*** Opening of DATA TO USE ***
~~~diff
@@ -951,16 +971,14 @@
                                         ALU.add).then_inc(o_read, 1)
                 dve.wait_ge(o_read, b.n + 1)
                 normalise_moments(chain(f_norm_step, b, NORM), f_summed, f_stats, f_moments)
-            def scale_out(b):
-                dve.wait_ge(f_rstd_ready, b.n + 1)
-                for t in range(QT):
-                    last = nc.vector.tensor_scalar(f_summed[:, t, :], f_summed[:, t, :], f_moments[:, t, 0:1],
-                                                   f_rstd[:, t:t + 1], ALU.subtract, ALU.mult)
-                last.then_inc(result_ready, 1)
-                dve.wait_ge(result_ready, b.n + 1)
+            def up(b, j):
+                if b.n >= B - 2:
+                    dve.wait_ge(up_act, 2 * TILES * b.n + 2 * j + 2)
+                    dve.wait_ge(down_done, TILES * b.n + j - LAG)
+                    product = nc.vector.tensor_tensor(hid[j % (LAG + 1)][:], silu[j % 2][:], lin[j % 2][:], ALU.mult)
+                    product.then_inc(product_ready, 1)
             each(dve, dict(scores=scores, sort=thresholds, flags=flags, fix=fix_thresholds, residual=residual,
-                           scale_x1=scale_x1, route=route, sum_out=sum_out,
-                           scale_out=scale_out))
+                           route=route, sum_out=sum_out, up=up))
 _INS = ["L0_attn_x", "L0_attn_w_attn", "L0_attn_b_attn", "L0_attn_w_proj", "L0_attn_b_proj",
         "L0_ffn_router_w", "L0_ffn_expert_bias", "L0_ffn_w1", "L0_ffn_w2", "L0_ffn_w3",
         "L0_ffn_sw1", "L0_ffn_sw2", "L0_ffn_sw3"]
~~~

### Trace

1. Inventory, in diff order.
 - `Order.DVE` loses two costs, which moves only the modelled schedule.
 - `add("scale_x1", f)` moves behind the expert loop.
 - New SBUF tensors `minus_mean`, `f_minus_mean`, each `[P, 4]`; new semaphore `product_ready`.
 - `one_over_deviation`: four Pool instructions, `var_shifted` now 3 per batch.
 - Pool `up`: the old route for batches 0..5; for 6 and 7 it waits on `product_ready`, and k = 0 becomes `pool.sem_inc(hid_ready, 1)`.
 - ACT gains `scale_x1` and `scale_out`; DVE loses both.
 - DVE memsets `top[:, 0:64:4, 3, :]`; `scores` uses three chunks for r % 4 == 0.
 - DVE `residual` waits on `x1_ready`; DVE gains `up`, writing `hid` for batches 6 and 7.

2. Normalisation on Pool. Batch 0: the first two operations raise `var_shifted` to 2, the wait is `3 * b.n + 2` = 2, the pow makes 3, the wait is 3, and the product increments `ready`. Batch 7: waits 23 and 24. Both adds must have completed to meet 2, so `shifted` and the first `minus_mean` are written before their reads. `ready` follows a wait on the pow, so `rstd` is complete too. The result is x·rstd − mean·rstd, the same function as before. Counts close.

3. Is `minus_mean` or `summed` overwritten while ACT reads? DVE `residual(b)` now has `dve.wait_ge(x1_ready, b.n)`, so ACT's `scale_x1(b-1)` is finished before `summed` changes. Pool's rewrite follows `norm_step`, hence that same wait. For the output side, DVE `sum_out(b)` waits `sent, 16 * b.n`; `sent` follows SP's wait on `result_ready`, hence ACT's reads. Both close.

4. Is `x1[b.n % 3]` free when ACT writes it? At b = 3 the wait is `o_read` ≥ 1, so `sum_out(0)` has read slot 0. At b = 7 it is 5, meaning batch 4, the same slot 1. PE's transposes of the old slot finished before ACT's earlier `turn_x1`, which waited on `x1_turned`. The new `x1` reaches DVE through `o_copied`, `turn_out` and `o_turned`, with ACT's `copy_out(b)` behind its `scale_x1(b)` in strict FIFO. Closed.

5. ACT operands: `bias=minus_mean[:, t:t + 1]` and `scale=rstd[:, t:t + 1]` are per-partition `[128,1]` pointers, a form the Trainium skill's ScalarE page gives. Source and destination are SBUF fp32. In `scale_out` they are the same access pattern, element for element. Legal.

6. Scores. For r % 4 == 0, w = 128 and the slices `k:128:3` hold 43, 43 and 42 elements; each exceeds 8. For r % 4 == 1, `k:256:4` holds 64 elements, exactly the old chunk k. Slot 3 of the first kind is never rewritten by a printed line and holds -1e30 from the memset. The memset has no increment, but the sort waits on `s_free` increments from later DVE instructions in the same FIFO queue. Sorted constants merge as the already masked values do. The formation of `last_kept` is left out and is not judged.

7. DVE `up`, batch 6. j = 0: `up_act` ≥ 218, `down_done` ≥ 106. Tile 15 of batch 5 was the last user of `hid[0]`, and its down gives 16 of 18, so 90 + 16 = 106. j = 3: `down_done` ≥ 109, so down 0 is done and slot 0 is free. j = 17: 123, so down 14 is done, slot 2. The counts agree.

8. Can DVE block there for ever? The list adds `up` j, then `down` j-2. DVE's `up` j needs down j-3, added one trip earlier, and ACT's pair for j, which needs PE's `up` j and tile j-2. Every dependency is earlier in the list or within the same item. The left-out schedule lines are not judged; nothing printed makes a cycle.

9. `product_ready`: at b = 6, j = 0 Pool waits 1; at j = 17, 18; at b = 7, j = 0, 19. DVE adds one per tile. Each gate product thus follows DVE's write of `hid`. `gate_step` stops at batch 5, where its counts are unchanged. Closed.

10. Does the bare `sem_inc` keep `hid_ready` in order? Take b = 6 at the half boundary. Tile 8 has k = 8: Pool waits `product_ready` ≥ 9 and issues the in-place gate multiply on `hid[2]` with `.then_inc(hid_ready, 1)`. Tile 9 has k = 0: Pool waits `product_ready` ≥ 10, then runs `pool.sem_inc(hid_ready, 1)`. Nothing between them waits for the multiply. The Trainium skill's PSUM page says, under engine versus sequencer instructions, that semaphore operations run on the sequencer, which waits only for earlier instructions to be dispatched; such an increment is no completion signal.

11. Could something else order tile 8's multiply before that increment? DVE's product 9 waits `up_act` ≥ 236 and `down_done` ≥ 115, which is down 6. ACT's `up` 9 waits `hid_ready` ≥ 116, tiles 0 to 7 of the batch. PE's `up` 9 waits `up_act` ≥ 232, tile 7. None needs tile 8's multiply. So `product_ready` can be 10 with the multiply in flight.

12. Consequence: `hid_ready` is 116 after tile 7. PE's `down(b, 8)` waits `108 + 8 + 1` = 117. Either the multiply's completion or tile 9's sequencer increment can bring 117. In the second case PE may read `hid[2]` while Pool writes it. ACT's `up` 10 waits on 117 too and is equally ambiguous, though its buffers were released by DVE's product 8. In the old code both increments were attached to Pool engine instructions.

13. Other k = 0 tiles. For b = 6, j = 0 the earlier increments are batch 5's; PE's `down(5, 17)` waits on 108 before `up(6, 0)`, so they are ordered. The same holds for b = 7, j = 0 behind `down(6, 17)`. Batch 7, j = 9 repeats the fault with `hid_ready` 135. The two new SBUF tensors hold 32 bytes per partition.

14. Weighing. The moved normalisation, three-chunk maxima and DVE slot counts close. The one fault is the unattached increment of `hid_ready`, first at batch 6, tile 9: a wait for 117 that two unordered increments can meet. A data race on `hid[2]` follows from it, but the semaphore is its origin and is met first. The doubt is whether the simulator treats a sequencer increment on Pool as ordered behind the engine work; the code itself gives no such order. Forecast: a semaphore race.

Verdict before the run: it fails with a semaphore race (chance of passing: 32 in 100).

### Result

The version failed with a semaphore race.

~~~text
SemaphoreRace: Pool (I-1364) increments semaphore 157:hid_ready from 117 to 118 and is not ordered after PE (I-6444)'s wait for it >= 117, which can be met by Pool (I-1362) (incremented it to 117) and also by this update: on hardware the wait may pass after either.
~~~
*** Close of DATA TO USE ***
Reproduce the data in its entirety, matching each character.

RESPONSE FOR THIS EXERCISE:
~~~diff
@@ -951,16 +971,14 @@
                                         ALU.add).then_inc(o_read, 1)
                 dve.wait_ge(o_read, b.n + 1)
                 normalise_moments(chain(f_norm_step, b, NORM), f_summed, f_stats, f_moments)
-            def scale_out(b):
-                dve.wait_ge(f_rstd_ready, b.n + 1)
-                for t in range(QT):
-                    last = nc.vector.tensor_scalar(f_summed[:, t, :], f_summed[:, t, :], f_moments[:, t, 0:1],
-                                                   f_rstd[:, t:t + 1], ALU.subtract, ALU.mult)
-                last.then_inc(result_ready, 1)
-                dve.wait_ge(result_ready, b.n + 1)
+            def up(b, j):
+                if b.n >= B - 2:
+                    dve.wait_ge(up_act, 2 * TILES * b.n + 2 * j + 2)
+                    dve.wait_ge(down_done, TILES * b.n + j - LAG)
+                    product = nc.vector.tensor_tensor(hid[j % (LAG + 1)][:], silu[j % 2][:], lin[j % 2][:], ALU.mult)
+                    product.then_inc(product_ready, 1)
             each(dve, dict(scores=scores, sort=thresholds, flags=flags, fix=fix_thresholds, residual=residual,
-                           scale_x1=scale_x1, route=route, sum_out=sum_out,
-                           scale_out=scale_out))
+                           route=route, sum_out=sum_out, up=up))
 _INS = ["L0_attn_x", "L0_attn_w_attn", "L0_attn_b_attn", "L0_attn_w_proj", "L0_attn_b_proj",
         "L0_ffn_router_w", "L0_ffn_expert_bias", "L0_ffn_w1", "L0_ffn_w2", "L0_ffn_w3",
         "L0_ffn_sw1", "L0_ffn_sw2", "L0_ffn_sw3"]
~~~

### Trace

1. Inventory, in diff order.
 - `Order.DVE` loses two costs, which moves only the modelled schedule.
 - `add("scale_x1", f)` moves behind the expert loop.
 - New SBUF tensors `minus_mean`, `f_minus_mean`, each `[P, 4]`; new semaphore `product_ready`.
 - `one_over_deviation`: four Pool instructions, `var_shifted` now 3 per batch.
 - Pool `up`: the old route for batches 0..5; for 6 and 7 it waits on `product_ready`, and k = 0 becomes `pool.sem_inc(hid_ready, 1)`.
 - ACT gains `scale_x1` and `scale_out`; DVE loses both.
 - DVE memsets `top[:, 0:64:4, 3, :]`; `scores` uses three chunks for r % 4 == 0.
 - DVE `residual` waits on `x1_ready`; DVE gains `up`, writing `hid` for batches 6 and 7.

2. Normalisation on Pool. Batch 0: the first two operations raise `var_shifted` to 2, the wait is `3 * b.n + 2` = 2, the pow makes 3, the wait is 3, and the product increments `ready`. Batch 7: waits 23 and 24. Both adds must have completed to meet 2, so `shifted` and the first `minus_mean` are written before their reads. `ready` follows a wait on the pow, so `rstd` is complete too. The result is x·rstd − mean·rstd, the same function as before. Counts close.

3. Is `minus_mean` or `summed` overwritten while ACT reads? DVE `residual(b)` now has `dve.wait_ge(x1_ready, b.n)`, so ACT's `scale_x1(b-1)` is finished before `summed` changes. Pool's rewrite follows `norm_step`, hence that same wait. For the output side, DVE `sum_out(b)` waits `sent, 16 * b.n`; `sent` follows SP's wait on `result_ready`, hence ACT's reads. Both close.

4. Is `x1[b.n % 3]` free when ACT writes it? At b = 3 the wait is `o_read` ≥ 1, so `sum_out(0)` has read slot 0. At b = 7 it is 5, meaning batch 4, the same slot 1. PE's transposes of the old slot finished before ACT's earlier `turn_x1`, which waited on `x1_turned`. The new `x1` reaches DVE through `o_copied`, `turn_out` and `o_turned`, with ACT's `copy_out(b)` behind its `scale_x1(b)` in strict FIFO. Closed.

5. ACT operands: `bias=minus_mean[:, t:t + 1]` and `scale=rstd[:, t:t + 1]` are per-partition `[128,1]` pointers, a form the Trainium skill's ScalarE page gives. Source and destination are SBUF fp32. In `scale_out` they are the same access pattern, element for element. Legal.

6. Scores. For r % 4 == 0, w = 128 and the slices `k:128:3` hold 43, 43 and 42 elements; each exceeds 8. For r % 4 == 1, `k:256:4` holds 64 elements, exactly the old chunk k. Slot 3 of the first kind is never rewritten by a printed line and holds -1e30 from the memset. The memset has no increment, but the sort waits on `s_free` increments from later DVE instructions in the same FIFO queue. Sorted constants merge as the already masked values do. The formation of `last_kept` is left out and is not judged.

7. DVE `up`, batch 6. j = 0: `up_act` ≥ 218, `down_done` ≥ 106. Tile 15 of batch 5 was the last user of `hid[0]`, and its down gives 16 of 18, so 90 + 16 = 106. j = 3: `down_done` ≥ 109, so down 0 is done and slot 0 is free. j = 17: 123, so down 14 is done, slot 2. The counts agree.

8. Can DVE block there for ever? The list adds `up` j, then `down` j-2. DVE's `up` j needs down j-3, added one trip earlier, and ACT's pair for j, which needs PE's `up` j and tile j-2. Every dependency is earlier in the list or within the same item. The left-out schedule lines are not judged; nothing printed makes a cycle.

9. `product_ready`: at b = 6, j = 0 Pool waits 1; at j = 17, 18; at b = 7, j = 0, 19. DVE adds one per tile. Each gate product thus follows DVE's write of `hid`. `gate_step` stops at batch 5, where its counts are unchanged. Closed.

10. Does the bare `sem_inc` keep `hid_ready` in order? Take b = 6 at the half boundary. Tile 8 has k = 8: Pool waits `product_ready` ≥ 9 and issues the in-place gate multiply on `hid[2]` with `.then_inc(hid_ready, 1)`. Tile 9 has k = 0: Pool waits `product_ready` ≥ 10, then runs `pool.sem_inc(hid_ready, 1)`. Nothing between them waits for the multiply. The Trainium skill's PSUM page says, under engine versus sequencer instructions, that semaphore operations run on the sequencer, which waits only for earlier instructions to be dispatched; such an increment is no completion signal.

11. Could something else order tile 8's multiply before that increment? DVE's product 9 waits `up_act` ≥ 236 and `down_done` ≥ 115, which is down 6. ACT's `up` 9 waits `hid_ready` ≥ 116, tiles 0 to 7 of the batch. PE's `up` 9 waits `up_act` ≥ 232, tile 7. None needs tile 8's multiply. So `product_ready` can be 10 with the multiply in flight.

12. Consequence: `hid_ready` is 116 after tile 7. PE's `down(b, 8)` waits `108 + 8 + 1` = 117. Either the multiply's completion or tile 9's sequencer increment can bring 117. In the second case PE may read `hid[2]` while Pool writes it. ACT's `up` 10 waits on 117 too and is equally ambiguous, though its buffers were released by DVE's product 8. In the old code both increments were attached to Pool engine instructions.

13. Other k = 0 tiles. For b = 6, j = 0 the earlier increments are batch 5's; PE's `down(5, 17)` waits on 108 before `up(6, 0)`, so they are ordered. The same holds for b = 7, j = 0 behind `down(6, 17)`. Batch 7, j = 9 repeats the fault with `hid_ready` 135. The two new SBUF tensors hold 32 bytes per partition.

14. Weighing. The moved normalisation, three-chunk maxima and DVE slot counts close. The one fault is the unattached increment of `hid_ready`, first at batch 6, tile 9: a wait for 117 that two unordered increments can meet. A data race on `hid[2]` follows from it, but the semaphore is its origin and is met first. The doubt is whether the simulator treats a sequencer increment on Pool as ordered behind the engine work; the code itself gives no such order. Forecast: a semaphore race.

Verdict before the run: it fails with a semaphore race (chance of passing: 32 in 100).

### Result

The version failed with a semaphore race.

~~~text
SemaphoreRace: Pool (I-1364) increments semaphore 157:hid_ready from 117 to 118 and is not ordered after PE (I-6444)'s wait for it >= 117, which can be met by Pool (I-1362) (incremented it to 117) and also by this update: on hardware the wait may pass after either.
~~~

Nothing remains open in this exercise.